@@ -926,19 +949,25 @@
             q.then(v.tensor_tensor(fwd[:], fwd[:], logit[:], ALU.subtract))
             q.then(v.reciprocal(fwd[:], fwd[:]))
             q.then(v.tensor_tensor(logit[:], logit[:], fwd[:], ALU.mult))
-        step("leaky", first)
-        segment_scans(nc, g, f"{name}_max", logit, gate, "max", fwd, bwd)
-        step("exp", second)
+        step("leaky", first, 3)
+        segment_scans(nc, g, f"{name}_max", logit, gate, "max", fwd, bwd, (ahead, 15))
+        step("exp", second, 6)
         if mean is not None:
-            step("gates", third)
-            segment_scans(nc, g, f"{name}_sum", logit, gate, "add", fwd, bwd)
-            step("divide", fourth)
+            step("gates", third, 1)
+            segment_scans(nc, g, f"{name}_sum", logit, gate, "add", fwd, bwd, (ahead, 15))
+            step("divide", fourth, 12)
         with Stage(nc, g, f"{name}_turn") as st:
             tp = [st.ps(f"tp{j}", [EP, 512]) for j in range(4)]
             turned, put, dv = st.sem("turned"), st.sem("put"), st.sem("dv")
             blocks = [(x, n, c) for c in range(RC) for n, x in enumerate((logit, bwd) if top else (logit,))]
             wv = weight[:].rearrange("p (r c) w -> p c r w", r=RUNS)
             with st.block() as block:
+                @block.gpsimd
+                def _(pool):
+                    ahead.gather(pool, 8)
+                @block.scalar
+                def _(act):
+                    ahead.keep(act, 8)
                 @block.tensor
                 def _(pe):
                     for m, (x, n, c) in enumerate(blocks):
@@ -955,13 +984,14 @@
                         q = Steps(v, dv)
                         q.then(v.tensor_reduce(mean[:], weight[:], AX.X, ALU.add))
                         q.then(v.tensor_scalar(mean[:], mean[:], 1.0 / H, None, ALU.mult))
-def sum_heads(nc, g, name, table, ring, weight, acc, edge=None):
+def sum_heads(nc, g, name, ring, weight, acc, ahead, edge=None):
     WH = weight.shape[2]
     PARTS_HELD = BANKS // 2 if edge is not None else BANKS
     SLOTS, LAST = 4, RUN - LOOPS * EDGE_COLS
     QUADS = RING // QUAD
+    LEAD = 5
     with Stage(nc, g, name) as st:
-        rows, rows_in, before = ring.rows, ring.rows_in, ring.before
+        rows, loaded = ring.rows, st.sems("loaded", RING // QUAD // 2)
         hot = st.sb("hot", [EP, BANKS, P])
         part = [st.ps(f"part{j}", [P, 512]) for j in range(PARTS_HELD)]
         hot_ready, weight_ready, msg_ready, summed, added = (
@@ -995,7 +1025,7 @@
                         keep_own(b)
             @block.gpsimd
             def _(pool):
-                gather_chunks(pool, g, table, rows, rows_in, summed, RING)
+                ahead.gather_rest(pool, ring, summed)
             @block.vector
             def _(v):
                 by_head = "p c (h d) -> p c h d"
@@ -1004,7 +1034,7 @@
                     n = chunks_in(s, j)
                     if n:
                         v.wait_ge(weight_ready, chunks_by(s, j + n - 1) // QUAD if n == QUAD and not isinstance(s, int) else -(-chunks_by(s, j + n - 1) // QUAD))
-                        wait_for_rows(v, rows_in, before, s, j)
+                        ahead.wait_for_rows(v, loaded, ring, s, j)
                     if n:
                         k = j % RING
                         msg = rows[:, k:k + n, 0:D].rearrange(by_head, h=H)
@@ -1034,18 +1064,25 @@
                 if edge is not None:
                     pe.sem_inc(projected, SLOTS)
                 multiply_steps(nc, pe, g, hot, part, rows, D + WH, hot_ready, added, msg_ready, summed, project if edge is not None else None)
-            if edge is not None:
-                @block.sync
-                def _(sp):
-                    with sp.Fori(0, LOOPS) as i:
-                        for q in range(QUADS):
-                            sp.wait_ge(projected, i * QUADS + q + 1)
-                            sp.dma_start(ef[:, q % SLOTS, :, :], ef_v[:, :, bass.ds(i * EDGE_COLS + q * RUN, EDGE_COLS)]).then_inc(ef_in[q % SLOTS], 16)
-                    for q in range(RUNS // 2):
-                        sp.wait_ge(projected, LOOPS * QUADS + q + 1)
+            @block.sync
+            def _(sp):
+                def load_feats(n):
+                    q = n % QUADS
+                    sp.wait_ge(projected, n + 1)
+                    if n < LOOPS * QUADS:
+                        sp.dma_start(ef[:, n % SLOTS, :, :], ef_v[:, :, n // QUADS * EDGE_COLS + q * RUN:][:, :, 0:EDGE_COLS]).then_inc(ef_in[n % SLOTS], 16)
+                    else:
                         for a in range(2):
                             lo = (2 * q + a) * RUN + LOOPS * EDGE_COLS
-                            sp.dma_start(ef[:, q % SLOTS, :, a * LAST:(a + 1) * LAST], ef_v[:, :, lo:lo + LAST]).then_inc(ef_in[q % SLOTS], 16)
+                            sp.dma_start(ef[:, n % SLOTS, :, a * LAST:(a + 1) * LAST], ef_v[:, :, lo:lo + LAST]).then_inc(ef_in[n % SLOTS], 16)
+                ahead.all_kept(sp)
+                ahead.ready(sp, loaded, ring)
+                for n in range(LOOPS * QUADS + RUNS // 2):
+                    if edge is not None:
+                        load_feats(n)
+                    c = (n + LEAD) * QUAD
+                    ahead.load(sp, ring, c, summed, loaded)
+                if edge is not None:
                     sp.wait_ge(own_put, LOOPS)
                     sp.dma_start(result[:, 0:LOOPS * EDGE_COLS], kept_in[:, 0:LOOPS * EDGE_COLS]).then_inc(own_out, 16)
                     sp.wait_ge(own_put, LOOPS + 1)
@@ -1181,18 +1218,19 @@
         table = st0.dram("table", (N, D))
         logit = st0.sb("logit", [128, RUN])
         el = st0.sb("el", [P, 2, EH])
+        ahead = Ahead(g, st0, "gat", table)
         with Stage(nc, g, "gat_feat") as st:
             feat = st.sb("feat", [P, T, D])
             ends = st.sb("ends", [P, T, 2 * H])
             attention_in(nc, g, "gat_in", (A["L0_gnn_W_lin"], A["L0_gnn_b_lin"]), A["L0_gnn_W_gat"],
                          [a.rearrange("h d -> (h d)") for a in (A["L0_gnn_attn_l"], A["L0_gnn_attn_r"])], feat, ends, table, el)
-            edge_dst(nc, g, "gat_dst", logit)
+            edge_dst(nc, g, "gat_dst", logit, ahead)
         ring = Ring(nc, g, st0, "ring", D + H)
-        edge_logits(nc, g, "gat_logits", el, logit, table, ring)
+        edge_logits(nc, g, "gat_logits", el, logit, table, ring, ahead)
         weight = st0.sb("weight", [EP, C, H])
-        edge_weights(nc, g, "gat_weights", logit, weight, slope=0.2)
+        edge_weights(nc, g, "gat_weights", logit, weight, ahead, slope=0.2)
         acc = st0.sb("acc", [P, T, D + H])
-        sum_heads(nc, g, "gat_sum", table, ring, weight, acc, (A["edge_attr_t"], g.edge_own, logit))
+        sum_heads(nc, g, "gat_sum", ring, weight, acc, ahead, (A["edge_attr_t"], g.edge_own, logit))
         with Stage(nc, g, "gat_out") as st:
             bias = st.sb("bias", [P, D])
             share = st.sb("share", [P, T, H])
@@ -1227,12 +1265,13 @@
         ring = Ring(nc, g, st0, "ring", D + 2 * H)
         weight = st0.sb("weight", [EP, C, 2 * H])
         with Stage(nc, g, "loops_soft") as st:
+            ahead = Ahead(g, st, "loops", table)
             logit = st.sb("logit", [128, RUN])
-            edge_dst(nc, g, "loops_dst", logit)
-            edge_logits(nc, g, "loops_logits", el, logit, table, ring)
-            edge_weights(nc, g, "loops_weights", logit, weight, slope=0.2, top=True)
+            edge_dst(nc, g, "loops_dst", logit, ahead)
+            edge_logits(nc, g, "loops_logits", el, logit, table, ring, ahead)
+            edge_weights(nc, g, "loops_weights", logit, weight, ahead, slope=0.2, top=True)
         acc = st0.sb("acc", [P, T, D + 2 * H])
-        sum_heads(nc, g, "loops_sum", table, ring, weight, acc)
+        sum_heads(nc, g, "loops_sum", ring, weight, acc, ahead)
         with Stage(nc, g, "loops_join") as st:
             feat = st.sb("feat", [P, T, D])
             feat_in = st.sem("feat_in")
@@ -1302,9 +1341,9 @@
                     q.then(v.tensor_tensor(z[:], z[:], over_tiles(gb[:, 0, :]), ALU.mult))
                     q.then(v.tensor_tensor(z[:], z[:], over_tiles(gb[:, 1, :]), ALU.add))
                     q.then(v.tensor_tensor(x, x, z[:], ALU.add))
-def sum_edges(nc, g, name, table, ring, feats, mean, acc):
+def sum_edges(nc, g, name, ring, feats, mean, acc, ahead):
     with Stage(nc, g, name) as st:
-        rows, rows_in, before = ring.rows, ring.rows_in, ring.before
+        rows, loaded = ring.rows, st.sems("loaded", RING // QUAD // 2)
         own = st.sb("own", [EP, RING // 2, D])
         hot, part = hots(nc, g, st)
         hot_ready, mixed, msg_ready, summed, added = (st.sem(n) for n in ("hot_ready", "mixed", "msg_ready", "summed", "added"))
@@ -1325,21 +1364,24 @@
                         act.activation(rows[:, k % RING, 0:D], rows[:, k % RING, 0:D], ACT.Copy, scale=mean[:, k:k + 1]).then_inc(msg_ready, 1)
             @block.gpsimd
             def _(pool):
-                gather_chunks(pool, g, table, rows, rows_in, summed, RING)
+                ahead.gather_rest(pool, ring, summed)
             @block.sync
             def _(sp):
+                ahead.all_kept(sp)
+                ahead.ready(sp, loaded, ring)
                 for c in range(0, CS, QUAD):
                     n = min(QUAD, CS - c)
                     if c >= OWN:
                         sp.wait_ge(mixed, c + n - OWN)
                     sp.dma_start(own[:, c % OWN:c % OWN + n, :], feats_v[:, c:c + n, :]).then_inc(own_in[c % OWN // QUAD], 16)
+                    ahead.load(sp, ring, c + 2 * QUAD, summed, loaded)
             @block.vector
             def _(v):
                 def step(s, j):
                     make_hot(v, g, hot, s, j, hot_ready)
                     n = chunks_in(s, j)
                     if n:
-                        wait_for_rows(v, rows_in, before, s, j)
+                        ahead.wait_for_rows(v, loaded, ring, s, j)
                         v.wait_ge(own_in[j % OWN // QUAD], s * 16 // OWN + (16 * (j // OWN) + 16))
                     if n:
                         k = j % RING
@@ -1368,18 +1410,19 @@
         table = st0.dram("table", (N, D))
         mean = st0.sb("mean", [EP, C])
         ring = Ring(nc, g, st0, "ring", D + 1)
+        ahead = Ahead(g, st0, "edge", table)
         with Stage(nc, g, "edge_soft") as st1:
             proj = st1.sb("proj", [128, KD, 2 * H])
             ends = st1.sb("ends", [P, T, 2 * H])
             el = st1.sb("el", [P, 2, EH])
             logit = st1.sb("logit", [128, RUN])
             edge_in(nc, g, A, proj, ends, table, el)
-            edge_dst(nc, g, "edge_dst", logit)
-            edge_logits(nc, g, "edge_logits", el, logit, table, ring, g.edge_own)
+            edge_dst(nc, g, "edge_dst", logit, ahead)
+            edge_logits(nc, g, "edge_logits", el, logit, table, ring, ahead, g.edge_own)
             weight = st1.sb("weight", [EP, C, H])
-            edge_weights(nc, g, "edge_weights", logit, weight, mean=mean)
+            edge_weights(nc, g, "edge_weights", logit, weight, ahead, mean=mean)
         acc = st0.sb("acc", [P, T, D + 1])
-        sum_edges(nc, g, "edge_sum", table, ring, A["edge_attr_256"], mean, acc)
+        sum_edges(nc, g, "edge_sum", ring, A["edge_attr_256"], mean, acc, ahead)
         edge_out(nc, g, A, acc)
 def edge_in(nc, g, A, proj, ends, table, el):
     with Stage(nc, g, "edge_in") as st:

### [Task objective]
The required answer is each line of the data in which the word "blocks" appears.

### [Solution to this exercise]
             blocks = [(x, n, c) for c in range(RC) for n, x in enumerate((logit, bwd) if top else (logit,))]
                     for m, (x, n, c) in enumerate(blocks):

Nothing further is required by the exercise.